Export, Format, & Import Elasticsearch Data

Cover Image for Export, Format, & Import Elasticsearch Data

Leveraging production grade Elasticsearch data in a localized environment mitigates risks associated with testing queries and reindexing. Despite the use case, bulk exporting from Elasticsearch isn't as straightforward as one might expect. This post expands upon a reasonable approach to exporting Elasticsearch data, formatting the output, and importing the result into a local Elasticsearch Docker instance.

Exporting Elasticsearch data

Dejavu, "The missing Web UI for Elasticsearch," provides easy to use Elasticsearch data export functionality.
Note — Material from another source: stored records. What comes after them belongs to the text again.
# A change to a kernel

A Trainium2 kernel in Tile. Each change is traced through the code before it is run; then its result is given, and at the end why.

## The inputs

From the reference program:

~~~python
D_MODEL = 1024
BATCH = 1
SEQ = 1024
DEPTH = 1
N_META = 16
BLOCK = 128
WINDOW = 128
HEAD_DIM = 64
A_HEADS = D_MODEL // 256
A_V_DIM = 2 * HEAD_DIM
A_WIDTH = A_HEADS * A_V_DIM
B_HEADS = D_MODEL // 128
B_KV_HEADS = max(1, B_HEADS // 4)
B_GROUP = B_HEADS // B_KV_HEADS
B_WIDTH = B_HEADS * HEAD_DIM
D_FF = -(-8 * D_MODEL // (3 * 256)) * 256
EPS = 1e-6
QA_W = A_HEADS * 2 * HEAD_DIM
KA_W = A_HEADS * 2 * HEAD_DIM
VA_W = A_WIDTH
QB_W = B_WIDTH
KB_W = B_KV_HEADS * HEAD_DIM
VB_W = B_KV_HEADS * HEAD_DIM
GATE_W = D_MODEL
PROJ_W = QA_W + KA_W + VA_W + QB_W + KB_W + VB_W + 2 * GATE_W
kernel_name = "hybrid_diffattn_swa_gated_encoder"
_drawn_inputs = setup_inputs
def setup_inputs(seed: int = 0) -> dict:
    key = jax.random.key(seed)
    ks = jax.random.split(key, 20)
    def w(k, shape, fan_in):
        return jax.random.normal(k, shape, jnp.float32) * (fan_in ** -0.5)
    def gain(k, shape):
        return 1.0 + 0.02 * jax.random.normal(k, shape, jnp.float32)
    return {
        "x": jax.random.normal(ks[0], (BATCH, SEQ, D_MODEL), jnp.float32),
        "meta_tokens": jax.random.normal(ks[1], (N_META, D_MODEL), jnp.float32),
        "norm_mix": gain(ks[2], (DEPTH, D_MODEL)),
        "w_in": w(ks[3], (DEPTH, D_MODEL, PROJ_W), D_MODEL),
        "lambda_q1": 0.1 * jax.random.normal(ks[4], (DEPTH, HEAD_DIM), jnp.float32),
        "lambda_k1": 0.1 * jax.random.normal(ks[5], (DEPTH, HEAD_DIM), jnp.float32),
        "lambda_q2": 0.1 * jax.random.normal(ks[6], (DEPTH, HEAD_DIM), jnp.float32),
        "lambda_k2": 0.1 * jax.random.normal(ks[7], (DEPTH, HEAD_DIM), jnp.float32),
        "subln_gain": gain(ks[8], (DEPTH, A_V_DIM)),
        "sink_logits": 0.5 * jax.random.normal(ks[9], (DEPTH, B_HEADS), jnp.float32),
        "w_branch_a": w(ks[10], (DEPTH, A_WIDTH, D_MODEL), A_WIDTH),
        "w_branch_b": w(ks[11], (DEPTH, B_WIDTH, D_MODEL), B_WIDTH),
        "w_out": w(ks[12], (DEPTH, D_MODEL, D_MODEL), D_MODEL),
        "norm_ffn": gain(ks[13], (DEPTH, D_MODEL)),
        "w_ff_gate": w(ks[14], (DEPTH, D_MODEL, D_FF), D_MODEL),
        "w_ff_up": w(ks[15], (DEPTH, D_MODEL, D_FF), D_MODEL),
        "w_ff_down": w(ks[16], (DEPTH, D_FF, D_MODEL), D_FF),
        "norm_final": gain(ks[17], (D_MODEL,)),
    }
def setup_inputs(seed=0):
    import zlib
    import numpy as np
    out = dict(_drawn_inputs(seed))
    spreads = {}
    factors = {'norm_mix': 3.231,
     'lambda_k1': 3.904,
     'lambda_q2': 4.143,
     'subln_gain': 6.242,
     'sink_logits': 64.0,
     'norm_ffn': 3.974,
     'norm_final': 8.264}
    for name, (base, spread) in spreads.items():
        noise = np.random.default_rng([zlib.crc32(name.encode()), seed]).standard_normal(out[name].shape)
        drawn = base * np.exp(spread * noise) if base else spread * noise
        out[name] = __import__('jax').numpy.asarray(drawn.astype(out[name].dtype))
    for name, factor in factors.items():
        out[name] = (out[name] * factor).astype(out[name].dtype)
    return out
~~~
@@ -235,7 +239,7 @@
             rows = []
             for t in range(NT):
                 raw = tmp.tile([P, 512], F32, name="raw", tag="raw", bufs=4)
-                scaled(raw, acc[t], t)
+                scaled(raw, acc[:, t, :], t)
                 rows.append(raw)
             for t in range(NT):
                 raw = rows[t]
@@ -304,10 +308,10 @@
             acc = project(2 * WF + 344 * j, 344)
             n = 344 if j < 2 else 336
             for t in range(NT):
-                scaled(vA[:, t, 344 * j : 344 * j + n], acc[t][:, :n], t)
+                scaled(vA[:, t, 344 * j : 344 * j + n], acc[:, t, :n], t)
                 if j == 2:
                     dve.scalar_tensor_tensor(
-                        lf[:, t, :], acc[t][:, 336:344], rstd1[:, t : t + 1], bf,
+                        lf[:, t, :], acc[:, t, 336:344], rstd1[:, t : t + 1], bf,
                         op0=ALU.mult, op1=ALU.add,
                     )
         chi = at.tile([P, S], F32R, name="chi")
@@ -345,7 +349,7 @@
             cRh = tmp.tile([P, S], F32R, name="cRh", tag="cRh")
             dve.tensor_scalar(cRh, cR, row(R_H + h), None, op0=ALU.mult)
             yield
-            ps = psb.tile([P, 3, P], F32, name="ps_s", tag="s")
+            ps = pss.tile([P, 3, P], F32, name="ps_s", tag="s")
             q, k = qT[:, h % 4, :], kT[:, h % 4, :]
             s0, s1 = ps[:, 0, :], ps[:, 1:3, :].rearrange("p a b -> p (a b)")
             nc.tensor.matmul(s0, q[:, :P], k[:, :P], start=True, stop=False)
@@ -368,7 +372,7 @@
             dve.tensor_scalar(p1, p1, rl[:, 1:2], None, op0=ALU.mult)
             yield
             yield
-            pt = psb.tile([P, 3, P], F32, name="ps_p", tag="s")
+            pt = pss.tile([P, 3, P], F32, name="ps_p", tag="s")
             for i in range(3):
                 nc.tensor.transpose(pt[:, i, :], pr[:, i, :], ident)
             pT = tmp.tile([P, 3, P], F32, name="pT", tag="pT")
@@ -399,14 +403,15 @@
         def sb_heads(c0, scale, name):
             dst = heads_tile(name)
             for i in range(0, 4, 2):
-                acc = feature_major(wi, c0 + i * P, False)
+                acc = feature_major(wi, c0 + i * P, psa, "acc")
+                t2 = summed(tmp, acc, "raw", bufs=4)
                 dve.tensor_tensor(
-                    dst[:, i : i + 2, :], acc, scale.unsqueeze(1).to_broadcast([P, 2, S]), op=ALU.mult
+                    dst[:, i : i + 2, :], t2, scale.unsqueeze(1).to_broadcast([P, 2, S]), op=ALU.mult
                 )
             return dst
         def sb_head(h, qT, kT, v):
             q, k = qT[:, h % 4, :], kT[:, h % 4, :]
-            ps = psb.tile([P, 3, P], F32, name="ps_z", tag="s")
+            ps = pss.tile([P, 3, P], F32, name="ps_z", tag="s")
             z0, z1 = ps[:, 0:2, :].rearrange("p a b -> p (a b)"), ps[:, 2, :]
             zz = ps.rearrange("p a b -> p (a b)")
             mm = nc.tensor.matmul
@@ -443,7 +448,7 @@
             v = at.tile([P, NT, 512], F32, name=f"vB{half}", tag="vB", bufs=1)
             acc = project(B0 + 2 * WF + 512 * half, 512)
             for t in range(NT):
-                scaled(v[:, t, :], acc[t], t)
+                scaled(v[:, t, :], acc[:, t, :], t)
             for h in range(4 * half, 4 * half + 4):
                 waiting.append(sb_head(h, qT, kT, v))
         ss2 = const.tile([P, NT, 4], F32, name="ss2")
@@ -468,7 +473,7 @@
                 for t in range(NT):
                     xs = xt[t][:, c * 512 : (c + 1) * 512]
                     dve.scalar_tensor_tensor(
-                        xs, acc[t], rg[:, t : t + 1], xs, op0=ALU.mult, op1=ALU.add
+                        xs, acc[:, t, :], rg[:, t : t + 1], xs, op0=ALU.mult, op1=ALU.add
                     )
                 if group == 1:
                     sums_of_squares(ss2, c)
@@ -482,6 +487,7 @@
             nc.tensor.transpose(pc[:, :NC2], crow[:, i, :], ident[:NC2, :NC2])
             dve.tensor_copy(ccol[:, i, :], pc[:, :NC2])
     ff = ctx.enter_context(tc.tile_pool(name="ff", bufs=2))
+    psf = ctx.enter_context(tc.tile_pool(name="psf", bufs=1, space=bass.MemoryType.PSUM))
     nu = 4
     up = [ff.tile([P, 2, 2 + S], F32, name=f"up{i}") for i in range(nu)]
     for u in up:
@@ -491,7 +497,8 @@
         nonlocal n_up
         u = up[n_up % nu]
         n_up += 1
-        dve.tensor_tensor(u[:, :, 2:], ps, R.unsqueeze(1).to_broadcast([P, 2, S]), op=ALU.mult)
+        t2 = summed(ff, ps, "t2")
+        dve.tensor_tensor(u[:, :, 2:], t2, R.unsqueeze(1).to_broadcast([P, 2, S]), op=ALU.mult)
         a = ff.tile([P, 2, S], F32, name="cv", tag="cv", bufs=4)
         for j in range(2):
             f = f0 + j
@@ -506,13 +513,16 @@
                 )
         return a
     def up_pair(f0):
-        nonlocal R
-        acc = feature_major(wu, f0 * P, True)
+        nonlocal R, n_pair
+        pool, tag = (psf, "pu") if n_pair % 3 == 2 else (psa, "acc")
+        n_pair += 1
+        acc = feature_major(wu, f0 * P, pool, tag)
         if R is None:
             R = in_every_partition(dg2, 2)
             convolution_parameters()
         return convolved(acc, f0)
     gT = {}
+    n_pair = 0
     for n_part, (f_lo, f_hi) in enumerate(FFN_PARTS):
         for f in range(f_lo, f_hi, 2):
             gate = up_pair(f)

Depending upon the sensitivity of your data, you can use the public site or check out the contributing guidelines to run the app locally.
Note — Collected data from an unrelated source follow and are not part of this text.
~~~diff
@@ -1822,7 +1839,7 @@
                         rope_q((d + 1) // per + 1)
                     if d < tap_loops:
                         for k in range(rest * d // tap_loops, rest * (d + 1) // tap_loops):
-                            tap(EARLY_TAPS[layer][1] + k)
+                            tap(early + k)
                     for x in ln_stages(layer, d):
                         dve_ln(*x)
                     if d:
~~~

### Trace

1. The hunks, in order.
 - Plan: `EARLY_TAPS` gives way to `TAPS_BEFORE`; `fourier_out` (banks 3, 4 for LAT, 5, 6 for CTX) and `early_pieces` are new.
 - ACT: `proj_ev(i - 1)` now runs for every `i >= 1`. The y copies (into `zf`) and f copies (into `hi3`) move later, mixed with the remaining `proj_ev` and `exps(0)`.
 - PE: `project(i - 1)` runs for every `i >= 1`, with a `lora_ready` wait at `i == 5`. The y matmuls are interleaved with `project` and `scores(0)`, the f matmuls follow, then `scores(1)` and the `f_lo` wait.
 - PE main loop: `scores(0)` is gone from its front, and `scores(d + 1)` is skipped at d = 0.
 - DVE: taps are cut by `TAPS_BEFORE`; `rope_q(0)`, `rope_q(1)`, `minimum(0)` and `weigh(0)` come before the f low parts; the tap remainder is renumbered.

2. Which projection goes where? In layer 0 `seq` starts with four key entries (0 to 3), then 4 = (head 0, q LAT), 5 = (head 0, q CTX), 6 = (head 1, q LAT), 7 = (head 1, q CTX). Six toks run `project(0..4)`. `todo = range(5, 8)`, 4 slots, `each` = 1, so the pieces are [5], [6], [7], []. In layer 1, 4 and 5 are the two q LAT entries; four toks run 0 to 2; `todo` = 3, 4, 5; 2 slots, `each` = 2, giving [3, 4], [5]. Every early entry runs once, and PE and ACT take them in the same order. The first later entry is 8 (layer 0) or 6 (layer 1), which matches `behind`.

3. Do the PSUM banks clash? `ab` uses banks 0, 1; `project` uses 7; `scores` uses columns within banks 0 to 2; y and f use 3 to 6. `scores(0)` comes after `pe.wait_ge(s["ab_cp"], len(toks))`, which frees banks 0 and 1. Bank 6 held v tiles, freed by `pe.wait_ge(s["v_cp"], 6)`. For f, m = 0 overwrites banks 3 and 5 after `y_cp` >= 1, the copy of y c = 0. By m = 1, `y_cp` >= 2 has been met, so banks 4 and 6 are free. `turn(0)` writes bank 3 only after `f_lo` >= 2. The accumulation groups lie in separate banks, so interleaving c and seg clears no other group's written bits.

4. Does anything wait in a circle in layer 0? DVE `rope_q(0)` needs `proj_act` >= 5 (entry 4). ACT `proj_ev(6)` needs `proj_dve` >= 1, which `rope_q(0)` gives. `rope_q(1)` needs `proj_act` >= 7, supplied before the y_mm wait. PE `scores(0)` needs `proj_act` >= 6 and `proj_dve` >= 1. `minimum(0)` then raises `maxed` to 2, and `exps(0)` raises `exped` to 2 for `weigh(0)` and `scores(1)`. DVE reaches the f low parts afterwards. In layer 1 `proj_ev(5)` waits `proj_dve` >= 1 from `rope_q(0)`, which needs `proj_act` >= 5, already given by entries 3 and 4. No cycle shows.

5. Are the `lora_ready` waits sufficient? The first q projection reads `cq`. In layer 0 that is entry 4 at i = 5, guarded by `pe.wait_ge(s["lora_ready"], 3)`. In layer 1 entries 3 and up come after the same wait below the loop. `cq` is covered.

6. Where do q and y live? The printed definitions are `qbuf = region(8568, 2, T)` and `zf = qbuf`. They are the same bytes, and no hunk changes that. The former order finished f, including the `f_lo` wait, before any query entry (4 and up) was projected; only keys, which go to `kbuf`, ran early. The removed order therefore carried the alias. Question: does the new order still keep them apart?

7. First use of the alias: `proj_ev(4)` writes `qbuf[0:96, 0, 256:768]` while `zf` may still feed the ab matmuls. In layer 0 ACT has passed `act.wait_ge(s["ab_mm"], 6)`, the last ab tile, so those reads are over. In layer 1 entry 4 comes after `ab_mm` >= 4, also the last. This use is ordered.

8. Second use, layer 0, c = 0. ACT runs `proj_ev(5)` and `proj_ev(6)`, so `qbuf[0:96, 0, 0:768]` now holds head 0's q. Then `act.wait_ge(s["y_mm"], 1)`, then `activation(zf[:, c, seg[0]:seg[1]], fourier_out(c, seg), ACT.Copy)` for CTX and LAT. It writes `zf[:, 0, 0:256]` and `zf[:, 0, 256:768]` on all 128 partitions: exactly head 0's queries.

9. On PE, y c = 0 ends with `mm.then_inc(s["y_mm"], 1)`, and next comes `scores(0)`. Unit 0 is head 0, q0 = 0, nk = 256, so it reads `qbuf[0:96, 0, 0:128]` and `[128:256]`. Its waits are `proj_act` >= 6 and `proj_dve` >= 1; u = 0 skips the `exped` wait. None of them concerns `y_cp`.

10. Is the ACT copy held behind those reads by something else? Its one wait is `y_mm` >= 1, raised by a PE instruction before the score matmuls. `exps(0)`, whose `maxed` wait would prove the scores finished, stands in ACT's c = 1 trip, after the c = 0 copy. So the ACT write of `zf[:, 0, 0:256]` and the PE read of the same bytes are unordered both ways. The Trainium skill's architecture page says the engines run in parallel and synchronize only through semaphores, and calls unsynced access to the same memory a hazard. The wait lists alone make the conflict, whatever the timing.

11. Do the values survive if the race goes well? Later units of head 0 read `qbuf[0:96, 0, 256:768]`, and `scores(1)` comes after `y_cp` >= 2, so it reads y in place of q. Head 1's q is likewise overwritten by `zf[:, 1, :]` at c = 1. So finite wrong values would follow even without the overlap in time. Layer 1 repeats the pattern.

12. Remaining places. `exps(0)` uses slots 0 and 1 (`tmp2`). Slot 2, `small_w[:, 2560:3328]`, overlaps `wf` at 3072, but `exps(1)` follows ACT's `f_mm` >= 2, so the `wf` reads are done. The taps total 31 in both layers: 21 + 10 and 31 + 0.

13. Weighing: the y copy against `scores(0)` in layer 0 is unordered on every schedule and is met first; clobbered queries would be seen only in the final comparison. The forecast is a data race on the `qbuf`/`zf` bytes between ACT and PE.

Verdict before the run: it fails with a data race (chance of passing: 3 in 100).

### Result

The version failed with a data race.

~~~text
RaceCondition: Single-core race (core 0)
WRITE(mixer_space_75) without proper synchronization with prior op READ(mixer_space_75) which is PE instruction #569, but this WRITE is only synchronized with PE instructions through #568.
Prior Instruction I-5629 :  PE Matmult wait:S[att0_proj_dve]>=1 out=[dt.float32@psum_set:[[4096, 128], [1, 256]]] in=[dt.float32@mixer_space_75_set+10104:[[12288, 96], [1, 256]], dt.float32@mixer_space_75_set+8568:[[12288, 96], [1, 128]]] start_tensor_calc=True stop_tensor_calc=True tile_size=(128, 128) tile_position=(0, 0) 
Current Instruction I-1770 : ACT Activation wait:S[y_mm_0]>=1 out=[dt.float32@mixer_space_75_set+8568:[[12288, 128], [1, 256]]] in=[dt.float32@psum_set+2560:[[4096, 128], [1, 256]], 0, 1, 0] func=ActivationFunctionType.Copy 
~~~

Once connected to your target Elasticsearch instance, export as JSON to download your data.

Formatting Exported Data for Import

After downloading a dump of your targeted Elasticsearch instance's data, we need to format the data for import into our local Elasticsearch Docker instance.
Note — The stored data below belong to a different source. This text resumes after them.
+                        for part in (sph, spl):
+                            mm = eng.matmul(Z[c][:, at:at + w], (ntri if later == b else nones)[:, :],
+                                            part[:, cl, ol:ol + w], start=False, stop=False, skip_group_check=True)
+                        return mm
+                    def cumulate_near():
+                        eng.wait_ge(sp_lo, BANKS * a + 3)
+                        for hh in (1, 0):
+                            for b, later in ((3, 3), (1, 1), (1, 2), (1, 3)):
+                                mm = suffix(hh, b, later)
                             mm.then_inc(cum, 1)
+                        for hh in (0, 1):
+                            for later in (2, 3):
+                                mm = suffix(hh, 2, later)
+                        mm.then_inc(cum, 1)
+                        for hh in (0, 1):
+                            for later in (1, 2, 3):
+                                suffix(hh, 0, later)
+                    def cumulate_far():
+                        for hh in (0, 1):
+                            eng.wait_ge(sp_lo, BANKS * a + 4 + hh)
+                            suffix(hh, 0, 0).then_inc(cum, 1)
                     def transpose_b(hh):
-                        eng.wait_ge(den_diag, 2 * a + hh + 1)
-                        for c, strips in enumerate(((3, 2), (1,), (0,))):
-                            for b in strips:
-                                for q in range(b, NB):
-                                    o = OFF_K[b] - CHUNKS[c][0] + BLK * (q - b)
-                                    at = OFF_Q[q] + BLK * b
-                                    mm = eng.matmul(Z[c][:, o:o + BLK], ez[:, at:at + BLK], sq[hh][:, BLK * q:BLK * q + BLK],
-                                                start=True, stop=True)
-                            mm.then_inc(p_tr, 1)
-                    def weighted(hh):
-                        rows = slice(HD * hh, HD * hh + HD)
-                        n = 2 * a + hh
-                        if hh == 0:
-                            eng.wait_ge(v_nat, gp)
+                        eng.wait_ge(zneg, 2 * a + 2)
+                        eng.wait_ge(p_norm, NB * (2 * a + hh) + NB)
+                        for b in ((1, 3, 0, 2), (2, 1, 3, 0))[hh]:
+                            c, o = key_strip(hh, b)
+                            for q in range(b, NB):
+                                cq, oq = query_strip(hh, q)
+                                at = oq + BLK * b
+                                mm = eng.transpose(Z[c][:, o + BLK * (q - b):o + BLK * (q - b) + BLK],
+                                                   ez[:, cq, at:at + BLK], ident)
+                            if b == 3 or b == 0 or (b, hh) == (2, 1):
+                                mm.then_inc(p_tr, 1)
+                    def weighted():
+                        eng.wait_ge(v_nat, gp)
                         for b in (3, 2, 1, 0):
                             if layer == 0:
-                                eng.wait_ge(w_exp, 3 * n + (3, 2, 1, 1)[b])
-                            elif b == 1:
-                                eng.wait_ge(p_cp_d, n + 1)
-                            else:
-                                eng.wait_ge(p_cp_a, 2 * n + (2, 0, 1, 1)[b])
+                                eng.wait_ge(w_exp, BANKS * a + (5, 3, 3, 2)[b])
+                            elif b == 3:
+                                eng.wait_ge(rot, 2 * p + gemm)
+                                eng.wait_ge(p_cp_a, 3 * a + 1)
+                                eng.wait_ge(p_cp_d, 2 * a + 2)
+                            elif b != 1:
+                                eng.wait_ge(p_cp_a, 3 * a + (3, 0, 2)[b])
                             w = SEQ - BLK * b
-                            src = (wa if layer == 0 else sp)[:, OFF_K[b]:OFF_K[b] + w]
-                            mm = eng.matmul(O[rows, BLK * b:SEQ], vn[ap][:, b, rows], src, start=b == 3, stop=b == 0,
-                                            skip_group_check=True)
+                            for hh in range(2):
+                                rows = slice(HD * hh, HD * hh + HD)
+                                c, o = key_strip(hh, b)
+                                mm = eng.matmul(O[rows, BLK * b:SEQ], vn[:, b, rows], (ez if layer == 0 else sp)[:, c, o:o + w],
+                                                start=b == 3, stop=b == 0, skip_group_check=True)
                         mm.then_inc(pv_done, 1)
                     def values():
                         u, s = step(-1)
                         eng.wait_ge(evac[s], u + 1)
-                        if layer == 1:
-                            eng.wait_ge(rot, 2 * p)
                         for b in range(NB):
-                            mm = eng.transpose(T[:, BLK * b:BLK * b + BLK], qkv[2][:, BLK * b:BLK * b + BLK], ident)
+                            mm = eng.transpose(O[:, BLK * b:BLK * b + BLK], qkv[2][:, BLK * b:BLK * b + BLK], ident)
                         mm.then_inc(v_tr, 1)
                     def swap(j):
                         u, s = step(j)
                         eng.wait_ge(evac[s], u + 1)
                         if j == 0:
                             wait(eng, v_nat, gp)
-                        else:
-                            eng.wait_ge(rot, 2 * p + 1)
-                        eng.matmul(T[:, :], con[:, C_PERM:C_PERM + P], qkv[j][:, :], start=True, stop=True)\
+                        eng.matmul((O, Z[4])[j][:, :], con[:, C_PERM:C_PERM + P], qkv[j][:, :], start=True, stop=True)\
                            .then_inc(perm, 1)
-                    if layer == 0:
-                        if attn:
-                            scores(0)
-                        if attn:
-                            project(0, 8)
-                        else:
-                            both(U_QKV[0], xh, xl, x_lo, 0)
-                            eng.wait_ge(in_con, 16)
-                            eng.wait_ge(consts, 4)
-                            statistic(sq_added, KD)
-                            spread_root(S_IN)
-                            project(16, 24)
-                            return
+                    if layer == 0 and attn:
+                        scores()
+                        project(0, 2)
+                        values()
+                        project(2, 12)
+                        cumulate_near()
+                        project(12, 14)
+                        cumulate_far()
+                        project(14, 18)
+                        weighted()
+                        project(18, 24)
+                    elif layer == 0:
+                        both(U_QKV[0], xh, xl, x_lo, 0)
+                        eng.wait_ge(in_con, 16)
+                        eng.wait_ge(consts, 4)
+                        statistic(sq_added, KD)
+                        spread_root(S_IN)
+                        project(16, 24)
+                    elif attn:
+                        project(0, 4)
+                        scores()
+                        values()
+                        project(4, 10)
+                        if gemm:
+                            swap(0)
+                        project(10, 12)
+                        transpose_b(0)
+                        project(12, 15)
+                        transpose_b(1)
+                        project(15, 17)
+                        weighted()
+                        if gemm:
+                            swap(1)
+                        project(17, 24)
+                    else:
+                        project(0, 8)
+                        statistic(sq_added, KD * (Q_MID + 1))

As the JSON format exported from Dejavu may not be in the correct JSON format, use module.exports to expose the Elasticsearch data as an array of objects and update the file extension to .js.

dejavuExport.js

modules.exports = [
  { ... Dejavu Export }
]

Then, use this script, or an alteration thereof, to format the Dejavu export into a data binary consumable by Elasticsearch.

const fs = require('fs')
const dejavuExport = require('./dejavuExport)

async function appendRecord(record, index) {
  const recordIndex = `{"index":{"_id":"${ index }"}}`
  const input = `${ recordIndex }\n${ JSON.stringify(record) }\n`

  return new Promise((resolve, reject) => {
    fs.appendFile('./output.json', input, (err) => {
      if (err) {
        reject(err)
      }

      resolve()
    })
  })
}

async function formatBinary() {
  dejavuExport.reduce(async (prevPromise, record, index) => {
    await prevPromise()
    return appendRecord(record, index)
  }, Promise.resolve())
}

formatBinary()

Running Elasticsearch with Docker

First, pull the desired Elasticsearch version. Here's a list of the available ES versions.

docker pull docker.elastic.co/elasticsearch/elasticsearch:7.0.0

Then, run it

docker run -p 9200:9200 -p 9300:9300 -e "discovery.type=single-node" docker.elastic.co/elasticsearch/elasticsearch:7.0.0

And create a new index

curl -X PUT "localhost:9200/__my_new_index__?pretty"
curl -X GET "localhost:9200/_cat/indices?v"

Bulk Import Data into Elasticsearch

curl -H "Content-Type: application/json" -XPOST "localhost:9200/__my_new_index__/_bulk?pretty&refresh" --data-binary @output.json

Use the Elasticsearch Bulk API to import the formatted output.json into your local Docker Elasticsearch instance. After running the following, your local Docker Elasticsearch instance's new index should contain all of your previously exported data.